Our results showed that preoperative VAS score could not be used to predict the risk of KR. The reason was that VAS score had strong subjectivity with many influence factors, which made its accuracy limited [6, 7]. Pellise et al. [24] pointed out that LSC score was positively correlated with correction loss. However, our study showed that LSC score was not a risk factor of KR. The possible explanation might be that most of the previous studies discussed the curative effect of skip-level fixation without inserting additional screws into the fractured vertebra. Our study analyzed the treatment effect of SSPI-f, which could increase stiffness and reduce the failure rat of instrumentation with the insertion of two screws in the fractured vertebra; this seemed to reduce the influence of LSC score on the treatment effect [20]. TLICS was comprehensive not only in determining injury prognosis, but also in guiding treatment [25]. Our study found that TLICS was not a risk factor of KR. The reason might be that the mean TLICS was more than 4 points in our study; the fractured vertebras of patients with higher TLICS were highly unstable, which was usually treated with long-segment fixation and should be excluded from our research.
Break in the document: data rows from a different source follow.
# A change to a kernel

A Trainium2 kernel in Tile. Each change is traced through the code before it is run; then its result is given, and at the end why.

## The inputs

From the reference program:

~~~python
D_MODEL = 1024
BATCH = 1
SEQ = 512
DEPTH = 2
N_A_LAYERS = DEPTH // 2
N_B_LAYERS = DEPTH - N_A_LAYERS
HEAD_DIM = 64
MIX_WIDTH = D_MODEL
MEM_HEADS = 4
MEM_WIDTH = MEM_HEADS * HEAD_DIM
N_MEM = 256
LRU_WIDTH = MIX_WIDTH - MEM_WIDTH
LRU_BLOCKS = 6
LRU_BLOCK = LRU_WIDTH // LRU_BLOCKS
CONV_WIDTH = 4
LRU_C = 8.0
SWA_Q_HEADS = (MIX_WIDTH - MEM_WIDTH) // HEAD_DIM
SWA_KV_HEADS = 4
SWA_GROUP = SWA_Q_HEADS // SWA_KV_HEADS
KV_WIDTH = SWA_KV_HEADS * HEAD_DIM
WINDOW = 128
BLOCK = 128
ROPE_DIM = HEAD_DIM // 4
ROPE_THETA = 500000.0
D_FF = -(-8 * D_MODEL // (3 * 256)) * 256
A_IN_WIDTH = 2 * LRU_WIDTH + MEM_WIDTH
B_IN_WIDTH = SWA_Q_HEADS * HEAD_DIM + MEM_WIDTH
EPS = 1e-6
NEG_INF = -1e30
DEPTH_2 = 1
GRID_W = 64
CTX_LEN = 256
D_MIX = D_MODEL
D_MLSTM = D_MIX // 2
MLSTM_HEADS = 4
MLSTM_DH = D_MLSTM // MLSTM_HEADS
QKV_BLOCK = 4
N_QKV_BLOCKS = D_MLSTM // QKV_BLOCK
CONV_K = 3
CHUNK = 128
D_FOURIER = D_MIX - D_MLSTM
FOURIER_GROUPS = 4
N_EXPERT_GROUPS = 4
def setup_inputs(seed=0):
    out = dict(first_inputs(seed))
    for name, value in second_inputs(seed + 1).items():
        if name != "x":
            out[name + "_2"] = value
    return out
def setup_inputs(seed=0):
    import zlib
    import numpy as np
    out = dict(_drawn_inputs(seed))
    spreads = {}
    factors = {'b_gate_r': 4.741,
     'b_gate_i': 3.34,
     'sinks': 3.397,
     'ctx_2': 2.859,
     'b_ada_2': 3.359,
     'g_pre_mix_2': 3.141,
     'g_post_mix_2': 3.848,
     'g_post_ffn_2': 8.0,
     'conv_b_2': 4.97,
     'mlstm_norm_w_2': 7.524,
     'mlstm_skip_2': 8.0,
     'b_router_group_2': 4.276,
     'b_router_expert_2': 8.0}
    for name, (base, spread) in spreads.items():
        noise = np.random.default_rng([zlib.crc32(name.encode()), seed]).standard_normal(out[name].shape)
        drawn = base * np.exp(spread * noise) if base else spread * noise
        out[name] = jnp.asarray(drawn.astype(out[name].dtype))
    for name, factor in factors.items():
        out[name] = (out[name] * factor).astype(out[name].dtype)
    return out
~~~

There were limitations in our study. First, it was a retrospective study that developed the detailed prediction model; however, our study was a multi-center study with strict inclusion and exclusion criteria, which was more meaningful compared with prior risk factor analysis. Second, magnetic resonance imaging (MRI) was not fully discussed in our study, which made the evaluation of soft tissue around fractured vertebra very difficult; this might lead to the omission of significant risk factors.